第百三十話 盛大な、勘違い
ニコニコ笑顔でそういうクラウスに、エルマーは少しだけ呆気にとられた顔をして見せる。そんなエルマーの表情に『ん?』と言いたげな表情を浮かべたクラウスはそのまま口を開いた。
「どうした? んな鳩が豆鉄砲喰らったみたいな顔して」
「あ、ああ。すまない、そんな顔をしてたか? いや……その……少しばかり意外で」
「意外? なにが? ああ、あれか? 俺が飛行機とか……ともかく、そういう開発とか発明に興味がねーと思ったのか?」
「それも、まあ……あるが……」
少しだけ、言い淀む。こんな事を言っても良いのか、そう思いながら、それでもエルマーは言葉を続ける。
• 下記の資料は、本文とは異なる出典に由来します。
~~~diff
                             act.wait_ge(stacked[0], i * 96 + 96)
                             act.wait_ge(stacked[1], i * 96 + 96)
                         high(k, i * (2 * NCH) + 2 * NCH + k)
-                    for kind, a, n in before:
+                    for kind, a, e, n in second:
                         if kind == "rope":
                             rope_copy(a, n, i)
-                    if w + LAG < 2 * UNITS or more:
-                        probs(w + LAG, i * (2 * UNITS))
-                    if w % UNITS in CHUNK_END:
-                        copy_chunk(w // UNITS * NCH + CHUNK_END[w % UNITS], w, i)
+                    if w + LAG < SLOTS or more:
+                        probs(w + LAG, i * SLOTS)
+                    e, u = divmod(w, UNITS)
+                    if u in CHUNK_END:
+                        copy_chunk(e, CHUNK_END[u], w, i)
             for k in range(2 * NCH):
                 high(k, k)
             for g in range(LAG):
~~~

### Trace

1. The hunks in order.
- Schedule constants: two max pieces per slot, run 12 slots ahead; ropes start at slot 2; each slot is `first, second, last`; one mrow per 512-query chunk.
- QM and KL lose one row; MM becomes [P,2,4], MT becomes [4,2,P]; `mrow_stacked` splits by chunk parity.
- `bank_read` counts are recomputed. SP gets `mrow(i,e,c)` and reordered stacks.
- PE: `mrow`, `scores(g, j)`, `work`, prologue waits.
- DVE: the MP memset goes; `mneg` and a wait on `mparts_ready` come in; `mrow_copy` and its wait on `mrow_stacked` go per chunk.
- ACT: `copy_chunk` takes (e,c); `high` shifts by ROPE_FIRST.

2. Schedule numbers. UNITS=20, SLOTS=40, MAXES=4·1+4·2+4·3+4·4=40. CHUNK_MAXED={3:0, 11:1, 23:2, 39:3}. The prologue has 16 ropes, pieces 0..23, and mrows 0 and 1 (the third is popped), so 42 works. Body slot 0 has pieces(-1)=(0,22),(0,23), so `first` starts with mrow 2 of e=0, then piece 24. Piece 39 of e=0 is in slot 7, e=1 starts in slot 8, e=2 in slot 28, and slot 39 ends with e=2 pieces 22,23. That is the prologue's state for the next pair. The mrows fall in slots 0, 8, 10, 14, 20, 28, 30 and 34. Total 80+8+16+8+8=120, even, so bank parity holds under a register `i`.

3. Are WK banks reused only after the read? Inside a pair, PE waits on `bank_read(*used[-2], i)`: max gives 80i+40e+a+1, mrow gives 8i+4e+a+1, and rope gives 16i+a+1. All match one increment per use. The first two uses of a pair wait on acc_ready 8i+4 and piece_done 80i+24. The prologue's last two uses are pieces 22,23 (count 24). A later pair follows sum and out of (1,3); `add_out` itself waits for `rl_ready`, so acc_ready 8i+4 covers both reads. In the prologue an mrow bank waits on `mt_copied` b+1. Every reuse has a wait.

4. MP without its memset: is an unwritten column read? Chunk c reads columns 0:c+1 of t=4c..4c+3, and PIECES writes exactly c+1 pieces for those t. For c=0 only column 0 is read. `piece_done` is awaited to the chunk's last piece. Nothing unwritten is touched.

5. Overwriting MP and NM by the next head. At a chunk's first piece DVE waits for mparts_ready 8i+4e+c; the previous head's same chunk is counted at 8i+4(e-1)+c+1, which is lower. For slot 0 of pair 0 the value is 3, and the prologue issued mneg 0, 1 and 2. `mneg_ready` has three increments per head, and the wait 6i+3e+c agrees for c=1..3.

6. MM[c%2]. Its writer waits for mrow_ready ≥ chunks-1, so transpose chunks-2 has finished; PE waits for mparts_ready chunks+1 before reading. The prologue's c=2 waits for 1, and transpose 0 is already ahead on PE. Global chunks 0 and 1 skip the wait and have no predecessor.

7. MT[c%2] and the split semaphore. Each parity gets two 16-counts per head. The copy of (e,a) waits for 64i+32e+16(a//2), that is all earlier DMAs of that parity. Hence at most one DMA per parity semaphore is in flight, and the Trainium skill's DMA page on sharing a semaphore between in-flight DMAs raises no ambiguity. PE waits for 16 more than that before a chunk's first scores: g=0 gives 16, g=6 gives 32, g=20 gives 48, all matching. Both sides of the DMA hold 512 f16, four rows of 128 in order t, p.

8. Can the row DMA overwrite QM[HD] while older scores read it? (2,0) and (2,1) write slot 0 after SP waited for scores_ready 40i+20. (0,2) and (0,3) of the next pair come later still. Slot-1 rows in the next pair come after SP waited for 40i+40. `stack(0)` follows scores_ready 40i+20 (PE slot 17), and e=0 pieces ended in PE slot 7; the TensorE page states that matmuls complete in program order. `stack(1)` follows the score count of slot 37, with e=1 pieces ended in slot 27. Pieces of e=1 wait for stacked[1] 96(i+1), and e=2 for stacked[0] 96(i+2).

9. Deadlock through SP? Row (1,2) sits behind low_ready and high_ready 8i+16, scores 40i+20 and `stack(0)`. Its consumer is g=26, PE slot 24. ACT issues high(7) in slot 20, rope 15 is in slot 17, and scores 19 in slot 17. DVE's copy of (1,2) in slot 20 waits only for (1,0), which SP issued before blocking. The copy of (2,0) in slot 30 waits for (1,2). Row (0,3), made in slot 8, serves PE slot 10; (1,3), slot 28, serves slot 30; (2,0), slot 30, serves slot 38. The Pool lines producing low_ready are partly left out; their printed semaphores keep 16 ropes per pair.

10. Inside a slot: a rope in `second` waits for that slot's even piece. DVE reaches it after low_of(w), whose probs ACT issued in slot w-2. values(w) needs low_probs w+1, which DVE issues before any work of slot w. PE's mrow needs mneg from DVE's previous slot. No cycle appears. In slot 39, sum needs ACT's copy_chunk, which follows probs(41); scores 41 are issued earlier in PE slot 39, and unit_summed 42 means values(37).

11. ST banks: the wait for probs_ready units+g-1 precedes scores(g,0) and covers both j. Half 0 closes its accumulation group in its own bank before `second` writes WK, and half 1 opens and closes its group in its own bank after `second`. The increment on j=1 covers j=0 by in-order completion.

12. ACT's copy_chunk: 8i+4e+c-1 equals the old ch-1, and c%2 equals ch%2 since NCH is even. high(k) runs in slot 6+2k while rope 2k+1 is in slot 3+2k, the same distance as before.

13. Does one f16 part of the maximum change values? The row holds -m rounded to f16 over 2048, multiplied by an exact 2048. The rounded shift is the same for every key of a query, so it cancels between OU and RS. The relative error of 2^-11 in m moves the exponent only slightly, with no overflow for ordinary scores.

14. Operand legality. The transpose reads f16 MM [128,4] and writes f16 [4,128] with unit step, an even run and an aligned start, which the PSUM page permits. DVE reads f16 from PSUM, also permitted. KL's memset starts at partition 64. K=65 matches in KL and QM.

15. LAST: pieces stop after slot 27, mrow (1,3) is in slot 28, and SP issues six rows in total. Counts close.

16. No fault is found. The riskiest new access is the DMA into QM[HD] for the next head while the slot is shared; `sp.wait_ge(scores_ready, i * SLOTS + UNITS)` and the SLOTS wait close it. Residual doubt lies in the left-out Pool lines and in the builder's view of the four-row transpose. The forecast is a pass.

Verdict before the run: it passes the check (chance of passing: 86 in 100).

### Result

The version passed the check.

「……言い方は悪いが、これでお前は『本流』から外れたという事だぞ? それに関して思う事はないのか、とな」
今度はクラウスの番。先程のエルマー同様、鳩鉄砲の顔になるクラウスに、『ああ、俺もこんな顔をしていたのか』とトンチンカンな感想を抱くエルマー。そんなエルマーに少しばかり冷静さを取り戻したか、クラウスが苦笑を浮かべて見せる。
「……何がおかしい?」
「いや……まさか、おめーからそんな事聞くとはな。そういうの興味ねーのかと思ってたからさ」
「俺自身は興味ない。正直、家だって継がなくて良いなら継がない方が良いからな。ずっと研究と発明が出来ればそれで構わん」
「泣くぞ、お前の父上」
「知っているから、言わない。まあ、俺の話は良い。それよりもお前の話だ。さっき言った通り、俺は発明と研究が出来れば問題ない。逆を言えば、幾ら家の為とはいえ、それが出来ない生活なんてまっぴら御免だ。分かるか?」
「まあ……なんとなくは、分かるかな」
首を捻りながらそういうクラウスに、エルマーは小さくため息を吐く。
「……お前が、その……なんだ。近衛騎士になるために、必死に体を鍛えていたのは知っている。正直、俺を付き合わせるなとは思ったが……それでも、お前が必死に『近衛騎士』たらんとしていた事は知っている」
「……」
「だから……その、なんだ? お前のその『鍛錬』は俺にとっての『研究』や『発明』と同義というか……それを奪われて、悔しくないのか、とな」
エルマーにとっての『研究』と『発明』が生き甲斐であるのであれば、クラウスにとって近衛騎士として積んで来た鍛錬はまさしく生き甲斐であろう。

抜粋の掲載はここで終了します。